“Distanciation sociale” et confinement n’étaient pas, loin s’en faut, des concepts et vocables faisant partie du langage courant il y a encore quelques semaines. Pour s’en convaincre, il suffit notamment de s’intéresser à l’évolution de la consultation des pages Wikipédia, en français et en anglais, consacrées au concept de distanciation sociale. Dans l’écosystème anglophone, les premières phases d’intérêt à l’égard de ce concept ont commencé à se structurer aux alentours de mi-février, avant de se cristalliser début mars. La page Wikipédia francophone n’a, quant à elle, été créée que le 13 mars dernier, contrairement à la version anglophone qui existait depuis avril 2017. Autant dire que dans l’opinion publique française, ce sujet n’est pas de ceux qui ont pu se sédimenter au long cours et donner lieu à des avis et autres prises de position tranchées. Un constat légèrement différent aux États-Unis où la page dédiée à ce concept donnait lieu à environ 70 vues quotidiennes en janvier dernier et uniquement 16 vues quotidiennes en décembre 2019. On peut donc en conclure que, dans ce périmètre linguistique spécifique, seule une infime minorité d’individus s’intéressait au sujet.

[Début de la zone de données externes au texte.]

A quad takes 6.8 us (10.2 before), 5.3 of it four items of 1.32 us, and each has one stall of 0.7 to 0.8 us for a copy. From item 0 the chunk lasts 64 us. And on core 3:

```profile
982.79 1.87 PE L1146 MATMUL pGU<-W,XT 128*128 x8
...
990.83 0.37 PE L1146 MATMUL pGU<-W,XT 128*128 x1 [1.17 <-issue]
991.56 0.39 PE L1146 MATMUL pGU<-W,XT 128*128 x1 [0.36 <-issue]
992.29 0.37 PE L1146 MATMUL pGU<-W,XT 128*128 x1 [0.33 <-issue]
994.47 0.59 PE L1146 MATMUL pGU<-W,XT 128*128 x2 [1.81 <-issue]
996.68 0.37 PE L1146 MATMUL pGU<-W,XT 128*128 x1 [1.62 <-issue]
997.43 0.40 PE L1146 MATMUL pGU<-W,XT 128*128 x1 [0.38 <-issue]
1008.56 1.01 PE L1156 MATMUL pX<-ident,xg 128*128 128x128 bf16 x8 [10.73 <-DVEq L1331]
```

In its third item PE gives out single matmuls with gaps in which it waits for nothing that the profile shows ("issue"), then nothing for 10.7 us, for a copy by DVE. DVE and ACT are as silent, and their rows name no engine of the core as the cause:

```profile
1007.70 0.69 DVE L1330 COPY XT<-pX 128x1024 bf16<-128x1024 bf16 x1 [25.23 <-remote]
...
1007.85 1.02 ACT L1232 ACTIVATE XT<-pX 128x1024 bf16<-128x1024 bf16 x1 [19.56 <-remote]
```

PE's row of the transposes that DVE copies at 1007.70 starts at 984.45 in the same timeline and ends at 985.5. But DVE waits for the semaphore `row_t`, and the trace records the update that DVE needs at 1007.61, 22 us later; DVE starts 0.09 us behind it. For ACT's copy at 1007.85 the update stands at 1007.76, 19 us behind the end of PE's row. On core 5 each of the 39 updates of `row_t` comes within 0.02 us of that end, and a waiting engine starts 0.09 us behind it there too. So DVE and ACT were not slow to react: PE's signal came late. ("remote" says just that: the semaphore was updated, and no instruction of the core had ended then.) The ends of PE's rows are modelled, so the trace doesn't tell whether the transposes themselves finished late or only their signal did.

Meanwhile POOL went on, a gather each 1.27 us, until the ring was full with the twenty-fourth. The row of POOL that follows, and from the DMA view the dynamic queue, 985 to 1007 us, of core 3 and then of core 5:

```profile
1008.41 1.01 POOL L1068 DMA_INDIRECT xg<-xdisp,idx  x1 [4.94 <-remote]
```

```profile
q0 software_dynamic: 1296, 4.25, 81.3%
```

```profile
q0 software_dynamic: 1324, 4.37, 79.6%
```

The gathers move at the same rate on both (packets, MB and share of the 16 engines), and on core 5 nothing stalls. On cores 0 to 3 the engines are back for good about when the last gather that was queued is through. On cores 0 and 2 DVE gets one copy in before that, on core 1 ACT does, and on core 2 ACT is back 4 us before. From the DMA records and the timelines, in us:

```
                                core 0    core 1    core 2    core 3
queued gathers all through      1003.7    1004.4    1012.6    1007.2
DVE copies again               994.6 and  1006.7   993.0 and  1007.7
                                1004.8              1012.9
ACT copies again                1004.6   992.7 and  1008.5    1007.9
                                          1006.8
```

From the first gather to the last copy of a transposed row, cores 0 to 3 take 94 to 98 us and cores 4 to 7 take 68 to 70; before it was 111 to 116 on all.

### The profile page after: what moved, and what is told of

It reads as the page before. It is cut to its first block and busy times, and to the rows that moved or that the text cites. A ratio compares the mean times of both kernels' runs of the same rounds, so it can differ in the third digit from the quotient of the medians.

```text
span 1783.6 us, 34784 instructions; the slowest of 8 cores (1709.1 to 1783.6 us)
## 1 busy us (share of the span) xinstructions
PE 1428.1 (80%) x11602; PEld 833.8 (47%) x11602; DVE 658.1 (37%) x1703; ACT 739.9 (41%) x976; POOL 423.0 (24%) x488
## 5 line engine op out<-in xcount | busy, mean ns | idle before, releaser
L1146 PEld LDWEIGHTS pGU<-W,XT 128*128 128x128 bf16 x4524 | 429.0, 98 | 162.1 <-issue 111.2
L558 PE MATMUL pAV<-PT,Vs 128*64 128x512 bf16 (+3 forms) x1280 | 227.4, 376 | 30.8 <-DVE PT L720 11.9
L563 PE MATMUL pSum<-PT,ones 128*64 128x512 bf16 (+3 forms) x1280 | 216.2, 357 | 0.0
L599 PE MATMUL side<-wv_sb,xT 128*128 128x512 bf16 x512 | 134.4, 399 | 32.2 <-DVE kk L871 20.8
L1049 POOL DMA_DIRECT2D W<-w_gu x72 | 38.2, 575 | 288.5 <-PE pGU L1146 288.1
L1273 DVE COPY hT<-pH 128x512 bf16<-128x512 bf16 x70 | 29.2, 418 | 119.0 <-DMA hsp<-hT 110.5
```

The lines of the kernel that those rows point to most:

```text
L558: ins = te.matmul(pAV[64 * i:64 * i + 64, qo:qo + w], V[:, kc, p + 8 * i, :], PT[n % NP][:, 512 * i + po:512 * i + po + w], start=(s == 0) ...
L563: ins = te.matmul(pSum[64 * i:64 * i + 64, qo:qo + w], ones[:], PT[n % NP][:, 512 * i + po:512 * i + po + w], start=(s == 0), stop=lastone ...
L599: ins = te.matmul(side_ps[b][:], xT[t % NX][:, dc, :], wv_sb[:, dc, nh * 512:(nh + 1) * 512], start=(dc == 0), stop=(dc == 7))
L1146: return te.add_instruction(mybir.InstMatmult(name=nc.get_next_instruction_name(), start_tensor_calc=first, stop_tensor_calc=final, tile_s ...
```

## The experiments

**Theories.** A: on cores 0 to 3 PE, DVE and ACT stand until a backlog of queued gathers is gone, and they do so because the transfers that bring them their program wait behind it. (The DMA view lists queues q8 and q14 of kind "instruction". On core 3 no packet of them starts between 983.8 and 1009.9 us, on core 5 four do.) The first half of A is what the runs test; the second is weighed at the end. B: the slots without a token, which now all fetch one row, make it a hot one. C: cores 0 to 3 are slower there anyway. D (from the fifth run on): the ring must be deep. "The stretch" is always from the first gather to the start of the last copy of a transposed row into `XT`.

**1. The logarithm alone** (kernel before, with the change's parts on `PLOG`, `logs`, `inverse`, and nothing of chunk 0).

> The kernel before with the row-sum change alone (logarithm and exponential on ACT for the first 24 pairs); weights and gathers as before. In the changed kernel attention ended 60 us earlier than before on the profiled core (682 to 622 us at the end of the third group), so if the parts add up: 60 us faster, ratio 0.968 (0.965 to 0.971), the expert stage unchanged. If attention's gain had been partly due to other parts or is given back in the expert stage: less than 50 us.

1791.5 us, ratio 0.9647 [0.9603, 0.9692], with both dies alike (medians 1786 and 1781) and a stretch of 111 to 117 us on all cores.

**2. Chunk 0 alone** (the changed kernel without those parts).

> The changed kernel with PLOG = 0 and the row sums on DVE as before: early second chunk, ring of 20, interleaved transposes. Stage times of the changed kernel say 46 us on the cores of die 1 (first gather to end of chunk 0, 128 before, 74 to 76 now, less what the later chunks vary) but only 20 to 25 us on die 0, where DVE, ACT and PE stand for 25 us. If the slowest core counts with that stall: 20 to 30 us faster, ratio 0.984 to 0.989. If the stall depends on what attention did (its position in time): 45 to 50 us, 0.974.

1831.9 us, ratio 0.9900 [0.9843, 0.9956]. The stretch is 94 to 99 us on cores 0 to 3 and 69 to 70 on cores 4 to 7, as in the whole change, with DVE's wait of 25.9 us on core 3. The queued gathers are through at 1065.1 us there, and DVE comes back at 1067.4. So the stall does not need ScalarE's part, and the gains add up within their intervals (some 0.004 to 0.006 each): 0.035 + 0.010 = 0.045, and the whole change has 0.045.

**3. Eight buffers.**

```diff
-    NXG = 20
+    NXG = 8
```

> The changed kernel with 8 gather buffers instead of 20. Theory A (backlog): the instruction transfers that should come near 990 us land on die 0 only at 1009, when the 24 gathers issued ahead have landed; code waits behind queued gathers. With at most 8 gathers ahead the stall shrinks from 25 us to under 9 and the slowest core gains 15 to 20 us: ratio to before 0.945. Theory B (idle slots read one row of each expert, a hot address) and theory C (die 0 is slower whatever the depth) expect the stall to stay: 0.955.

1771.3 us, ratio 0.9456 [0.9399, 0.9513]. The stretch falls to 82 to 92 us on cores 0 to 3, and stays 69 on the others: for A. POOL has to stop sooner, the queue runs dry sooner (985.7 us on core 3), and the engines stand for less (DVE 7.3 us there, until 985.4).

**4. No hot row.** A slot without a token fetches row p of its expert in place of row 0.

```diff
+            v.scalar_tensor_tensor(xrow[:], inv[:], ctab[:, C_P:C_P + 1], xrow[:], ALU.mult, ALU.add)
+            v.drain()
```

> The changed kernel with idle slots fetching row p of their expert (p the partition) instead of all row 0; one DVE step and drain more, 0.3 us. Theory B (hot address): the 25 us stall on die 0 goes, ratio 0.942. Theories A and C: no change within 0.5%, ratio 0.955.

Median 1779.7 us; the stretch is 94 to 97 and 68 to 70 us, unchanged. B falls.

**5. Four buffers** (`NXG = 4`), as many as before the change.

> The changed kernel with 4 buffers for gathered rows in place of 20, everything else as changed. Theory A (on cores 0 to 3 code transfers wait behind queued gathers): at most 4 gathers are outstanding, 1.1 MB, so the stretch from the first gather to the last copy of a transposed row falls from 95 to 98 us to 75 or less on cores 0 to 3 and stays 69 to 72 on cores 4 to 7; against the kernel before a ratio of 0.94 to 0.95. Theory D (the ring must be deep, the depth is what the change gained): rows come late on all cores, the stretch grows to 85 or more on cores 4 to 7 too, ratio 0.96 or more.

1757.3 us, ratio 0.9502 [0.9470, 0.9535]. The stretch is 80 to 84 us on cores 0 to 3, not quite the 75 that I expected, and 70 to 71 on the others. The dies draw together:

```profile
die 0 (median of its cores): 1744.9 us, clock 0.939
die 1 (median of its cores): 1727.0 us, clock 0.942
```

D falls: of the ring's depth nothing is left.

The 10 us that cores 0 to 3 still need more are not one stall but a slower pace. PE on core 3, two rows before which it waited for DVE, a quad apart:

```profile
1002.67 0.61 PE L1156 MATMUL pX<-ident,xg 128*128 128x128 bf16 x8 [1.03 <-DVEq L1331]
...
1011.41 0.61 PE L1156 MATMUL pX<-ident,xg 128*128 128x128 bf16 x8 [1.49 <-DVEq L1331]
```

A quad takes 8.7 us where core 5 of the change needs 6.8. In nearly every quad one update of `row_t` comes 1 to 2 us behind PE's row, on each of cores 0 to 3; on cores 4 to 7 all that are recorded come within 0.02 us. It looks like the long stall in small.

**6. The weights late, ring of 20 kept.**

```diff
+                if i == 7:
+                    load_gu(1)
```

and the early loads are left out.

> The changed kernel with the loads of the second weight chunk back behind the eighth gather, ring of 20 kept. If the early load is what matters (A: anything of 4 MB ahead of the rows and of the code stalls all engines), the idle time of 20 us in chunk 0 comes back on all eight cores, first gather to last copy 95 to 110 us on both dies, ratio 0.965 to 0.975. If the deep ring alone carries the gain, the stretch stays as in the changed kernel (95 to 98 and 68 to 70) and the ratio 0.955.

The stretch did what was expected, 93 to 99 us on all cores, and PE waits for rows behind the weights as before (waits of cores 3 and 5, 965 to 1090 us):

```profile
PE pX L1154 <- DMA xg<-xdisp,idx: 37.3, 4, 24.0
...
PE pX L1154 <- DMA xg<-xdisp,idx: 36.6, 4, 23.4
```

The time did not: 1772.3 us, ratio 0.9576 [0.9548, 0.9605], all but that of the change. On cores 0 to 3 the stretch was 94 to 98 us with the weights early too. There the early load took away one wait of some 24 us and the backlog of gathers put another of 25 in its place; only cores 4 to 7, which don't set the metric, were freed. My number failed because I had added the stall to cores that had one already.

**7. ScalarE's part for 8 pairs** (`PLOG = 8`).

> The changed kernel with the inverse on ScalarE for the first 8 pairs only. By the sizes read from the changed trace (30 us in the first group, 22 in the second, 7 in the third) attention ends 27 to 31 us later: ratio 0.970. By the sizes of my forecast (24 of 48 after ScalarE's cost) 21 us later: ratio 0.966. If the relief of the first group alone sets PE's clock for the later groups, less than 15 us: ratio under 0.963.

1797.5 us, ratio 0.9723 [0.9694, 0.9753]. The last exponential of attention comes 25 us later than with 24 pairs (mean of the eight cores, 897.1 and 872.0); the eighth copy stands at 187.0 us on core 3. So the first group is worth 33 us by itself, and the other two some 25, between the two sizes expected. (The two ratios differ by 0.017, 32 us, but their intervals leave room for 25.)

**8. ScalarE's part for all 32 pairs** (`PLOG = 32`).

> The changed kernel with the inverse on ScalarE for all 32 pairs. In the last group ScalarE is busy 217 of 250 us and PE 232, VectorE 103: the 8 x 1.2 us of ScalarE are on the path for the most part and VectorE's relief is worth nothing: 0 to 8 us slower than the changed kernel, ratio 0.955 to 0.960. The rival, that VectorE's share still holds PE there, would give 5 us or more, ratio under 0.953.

Sur le profil de ces personnes, et bien que Wikipédia, aux premiers abords ne nous permettent guère d’investiguer plus en avant sur la dimension identitaire des primo-lecteurs de cette page, le postulat d’une surreprésentation de chercheurs, en épidémiologie et en sciences sociales ne semble pas ubuesque. Dès lors, et alors même que ces concepts, et de distanciation sociale, et de confinement, ne vont pas de soi, et font l’objet, de la part de franges antinomiques de la population, de critiques plus ou moins affirmées, il paraît opportun de s’intéresser à la manière dont ces concepts se sont diffusés en France. Quels ont été les “importateurs”, les relais et autres acteurs pivots ayant, en un laps de temps réduit, permis de mettre à l’agenda médiatique et politique, des concepts que nous ignorions jusque-là ?
Une histoire des concepts, à n’en pas douter fructueuse d’un point de vue heuristique, et qui ne va pas sans nous rappeler la manière dont le concept de fake news a surgi dans les rédactions et sous nos latitudes.